▸ Listed records
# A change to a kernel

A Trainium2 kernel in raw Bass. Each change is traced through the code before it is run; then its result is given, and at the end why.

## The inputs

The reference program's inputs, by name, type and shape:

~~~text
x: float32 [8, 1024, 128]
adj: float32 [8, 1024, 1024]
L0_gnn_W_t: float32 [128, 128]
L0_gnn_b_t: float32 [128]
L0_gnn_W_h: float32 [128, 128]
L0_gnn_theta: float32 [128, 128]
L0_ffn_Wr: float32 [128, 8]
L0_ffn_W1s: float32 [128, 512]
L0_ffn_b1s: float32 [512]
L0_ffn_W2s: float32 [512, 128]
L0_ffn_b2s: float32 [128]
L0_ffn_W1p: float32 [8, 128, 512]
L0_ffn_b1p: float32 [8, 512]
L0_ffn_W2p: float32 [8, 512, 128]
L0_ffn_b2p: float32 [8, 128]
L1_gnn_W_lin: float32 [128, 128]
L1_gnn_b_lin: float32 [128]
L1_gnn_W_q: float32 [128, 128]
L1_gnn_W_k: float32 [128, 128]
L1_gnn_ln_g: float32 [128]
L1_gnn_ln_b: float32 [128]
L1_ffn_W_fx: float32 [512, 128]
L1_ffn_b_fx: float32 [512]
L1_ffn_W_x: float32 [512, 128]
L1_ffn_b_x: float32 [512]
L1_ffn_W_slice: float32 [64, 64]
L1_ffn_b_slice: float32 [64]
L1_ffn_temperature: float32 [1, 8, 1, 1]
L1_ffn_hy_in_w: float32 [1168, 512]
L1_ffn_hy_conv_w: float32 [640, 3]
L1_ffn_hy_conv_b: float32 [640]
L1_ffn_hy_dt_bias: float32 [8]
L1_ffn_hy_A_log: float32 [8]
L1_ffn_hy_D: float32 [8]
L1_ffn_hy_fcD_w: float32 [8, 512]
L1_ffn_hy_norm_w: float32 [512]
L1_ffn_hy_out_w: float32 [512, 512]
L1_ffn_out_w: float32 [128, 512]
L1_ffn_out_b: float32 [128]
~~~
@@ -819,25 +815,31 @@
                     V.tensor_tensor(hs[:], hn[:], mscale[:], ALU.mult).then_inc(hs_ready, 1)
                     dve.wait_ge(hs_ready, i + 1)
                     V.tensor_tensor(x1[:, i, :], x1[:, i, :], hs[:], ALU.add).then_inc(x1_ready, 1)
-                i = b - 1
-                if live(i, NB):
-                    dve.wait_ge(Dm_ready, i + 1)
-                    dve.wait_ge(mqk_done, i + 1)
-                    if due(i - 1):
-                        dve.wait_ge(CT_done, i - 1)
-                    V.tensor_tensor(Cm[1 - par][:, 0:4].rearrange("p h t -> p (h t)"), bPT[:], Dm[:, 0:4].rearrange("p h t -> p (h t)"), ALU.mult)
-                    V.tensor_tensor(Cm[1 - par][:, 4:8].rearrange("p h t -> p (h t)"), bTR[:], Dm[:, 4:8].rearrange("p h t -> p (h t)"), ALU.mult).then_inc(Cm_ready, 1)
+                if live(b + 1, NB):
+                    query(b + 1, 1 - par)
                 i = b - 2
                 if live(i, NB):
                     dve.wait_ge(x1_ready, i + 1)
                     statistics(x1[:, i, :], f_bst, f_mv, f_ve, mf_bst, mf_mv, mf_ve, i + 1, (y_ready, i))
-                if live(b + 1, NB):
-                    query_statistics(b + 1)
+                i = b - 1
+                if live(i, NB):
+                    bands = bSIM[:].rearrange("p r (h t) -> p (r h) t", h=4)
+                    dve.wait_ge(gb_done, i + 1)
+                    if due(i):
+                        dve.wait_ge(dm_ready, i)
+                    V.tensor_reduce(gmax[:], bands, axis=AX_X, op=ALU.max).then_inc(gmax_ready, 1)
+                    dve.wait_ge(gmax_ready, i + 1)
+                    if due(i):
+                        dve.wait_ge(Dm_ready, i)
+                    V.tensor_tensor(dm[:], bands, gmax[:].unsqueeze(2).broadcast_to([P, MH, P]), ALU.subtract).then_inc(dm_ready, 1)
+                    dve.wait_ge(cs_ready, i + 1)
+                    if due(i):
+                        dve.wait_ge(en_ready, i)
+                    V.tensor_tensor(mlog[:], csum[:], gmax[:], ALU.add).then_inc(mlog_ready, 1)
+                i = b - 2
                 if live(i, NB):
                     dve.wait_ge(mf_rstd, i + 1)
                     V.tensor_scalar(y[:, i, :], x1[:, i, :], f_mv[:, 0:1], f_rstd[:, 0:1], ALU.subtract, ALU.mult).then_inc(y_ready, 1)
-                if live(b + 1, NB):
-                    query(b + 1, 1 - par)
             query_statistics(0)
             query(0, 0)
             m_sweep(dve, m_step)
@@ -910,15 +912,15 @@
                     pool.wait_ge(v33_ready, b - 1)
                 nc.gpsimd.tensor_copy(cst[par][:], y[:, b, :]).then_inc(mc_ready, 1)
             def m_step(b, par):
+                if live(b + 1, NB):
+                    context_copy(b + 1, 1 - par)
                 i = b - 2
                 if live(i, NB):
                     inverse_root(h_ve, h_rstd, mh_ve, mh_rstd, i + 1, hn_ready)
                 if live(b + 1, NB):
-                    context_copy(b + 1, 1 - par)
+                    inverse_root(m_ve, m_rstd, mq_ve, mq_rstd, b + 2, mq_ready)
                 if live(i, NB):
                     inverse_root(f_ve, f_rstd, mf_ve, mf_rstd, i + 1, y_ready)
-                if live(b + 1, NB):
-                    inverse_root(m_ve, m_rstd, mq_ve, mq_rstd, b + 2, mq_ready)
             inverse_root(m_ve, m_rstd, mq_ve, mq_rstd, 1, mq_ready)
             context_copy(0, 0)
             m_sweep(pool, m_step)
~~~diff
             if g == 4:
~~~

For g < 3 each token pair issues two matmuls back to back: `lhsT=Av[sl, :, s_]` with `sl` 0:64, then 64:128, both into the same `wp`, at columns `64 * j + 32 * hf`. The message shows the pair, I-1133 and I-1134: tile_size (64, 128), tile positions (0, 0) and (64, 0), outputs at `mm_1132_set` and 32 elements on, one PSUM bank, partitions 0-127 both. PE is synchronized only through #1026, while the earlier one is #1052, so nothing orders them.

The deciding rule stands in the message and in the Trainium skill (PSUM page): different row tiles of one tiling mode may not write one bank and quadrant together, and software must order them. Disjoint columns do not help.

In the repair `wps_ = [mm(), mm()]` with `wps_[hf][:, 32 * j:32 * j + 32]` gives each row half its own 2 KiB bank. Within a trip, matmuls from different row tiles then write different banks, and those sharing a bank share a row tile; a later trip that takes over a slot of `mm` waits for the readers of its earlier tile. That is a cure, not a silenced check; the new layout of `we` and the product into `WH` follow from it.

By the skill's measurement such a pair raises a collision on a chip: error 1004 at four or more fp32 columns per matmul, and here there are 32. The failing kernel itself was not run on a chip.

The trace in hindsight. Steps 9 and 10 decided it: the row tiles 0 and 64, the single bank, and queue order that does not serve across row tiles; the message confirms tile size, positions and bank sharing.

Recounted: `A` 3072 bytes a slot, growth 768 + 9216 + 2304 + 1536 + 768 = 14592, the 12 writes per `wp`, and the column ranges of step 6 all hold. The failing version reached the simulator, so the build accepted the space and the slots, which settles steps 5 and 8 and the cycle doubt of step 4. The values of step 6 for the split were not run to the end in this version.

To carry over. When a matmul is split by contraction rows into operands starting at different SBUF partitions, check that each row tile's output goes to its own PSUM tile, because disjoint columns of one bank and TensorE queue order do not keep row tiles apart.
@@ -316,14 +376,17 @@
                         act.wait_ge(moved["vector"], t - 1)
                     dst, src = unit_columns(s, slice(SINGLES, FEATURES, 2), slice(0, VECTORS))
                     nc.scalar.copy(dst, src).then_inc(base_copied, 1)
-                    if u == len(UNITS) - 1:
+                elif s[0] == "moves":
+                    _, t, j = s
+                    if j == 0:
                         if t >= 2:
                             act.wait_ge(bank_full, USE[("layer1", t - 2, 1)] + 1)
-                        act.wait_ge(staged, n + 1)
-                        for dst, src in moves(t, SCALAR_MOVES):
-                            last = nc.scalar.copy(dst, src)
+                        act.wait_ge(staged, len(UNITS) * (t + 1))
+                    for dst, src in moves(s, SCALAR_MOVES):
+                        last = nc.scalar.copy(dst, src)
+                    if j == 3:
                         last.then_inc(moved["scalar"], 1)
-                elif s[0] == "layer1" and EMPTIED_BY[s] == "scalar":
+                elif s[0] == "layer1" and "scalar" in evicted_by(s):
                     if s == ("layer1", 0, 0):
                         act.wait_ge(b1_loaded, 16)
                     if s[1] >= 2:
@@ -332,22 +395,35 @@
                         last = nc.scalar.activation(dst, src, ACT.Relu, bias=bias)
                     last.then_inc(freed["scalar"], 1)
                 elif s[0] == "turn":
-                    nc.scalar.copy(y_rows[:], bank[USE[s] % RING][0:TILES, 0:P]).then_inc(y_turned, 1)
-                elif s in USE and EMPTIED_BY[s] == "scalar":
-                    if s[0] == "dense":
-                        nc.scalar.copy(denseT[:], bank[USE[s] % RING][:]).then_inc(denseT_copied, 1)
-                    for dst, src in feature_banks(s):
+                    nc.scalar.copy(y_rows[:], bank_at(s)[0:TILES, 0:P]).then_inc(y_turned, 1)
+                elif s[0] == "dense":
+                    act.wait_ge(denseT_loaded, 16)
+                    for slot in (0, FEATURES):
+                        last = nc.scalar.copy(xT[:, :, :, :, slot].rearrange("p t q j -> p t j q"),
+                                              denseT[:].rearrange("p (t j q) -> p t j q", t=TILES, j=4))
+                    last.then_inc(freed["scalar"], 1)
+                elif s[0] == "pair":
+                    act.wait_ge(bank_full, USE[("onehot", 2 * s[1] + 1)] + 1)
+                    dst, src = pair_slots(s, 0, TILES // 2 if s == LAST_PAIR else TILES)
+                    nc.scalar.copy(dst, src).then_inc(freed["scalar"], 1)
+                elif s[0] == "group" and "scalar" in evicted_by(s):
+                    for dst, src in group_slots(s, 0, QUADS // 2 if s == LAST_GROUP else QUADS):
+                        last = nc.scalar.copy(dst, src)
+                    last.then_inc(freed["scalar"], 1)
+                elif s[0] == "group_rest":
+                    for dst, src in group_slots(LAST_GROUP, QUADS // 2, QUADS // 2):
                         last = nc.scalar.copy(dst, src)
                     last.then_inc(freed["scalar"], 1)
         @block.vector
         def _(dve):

▸ Exercise aim
Your answer should consist solely of the lines above from the line with "By the skill's" to the line with "The trace in", both included, reproduced exactly.

▸ Task output
By the skill's measurement such a pair raises a collision on a chip: error 1004 at four or more fp32 columns per matmul, and here there are 32. The failing kernel itself was not run on a chip.

The trace in hindsight. Steps 9 and 10 decided it: the row tiles 0 and 64, the single bank, and queue order that does not serve across row tiles; the message confirms tile size, positions and bank sharing.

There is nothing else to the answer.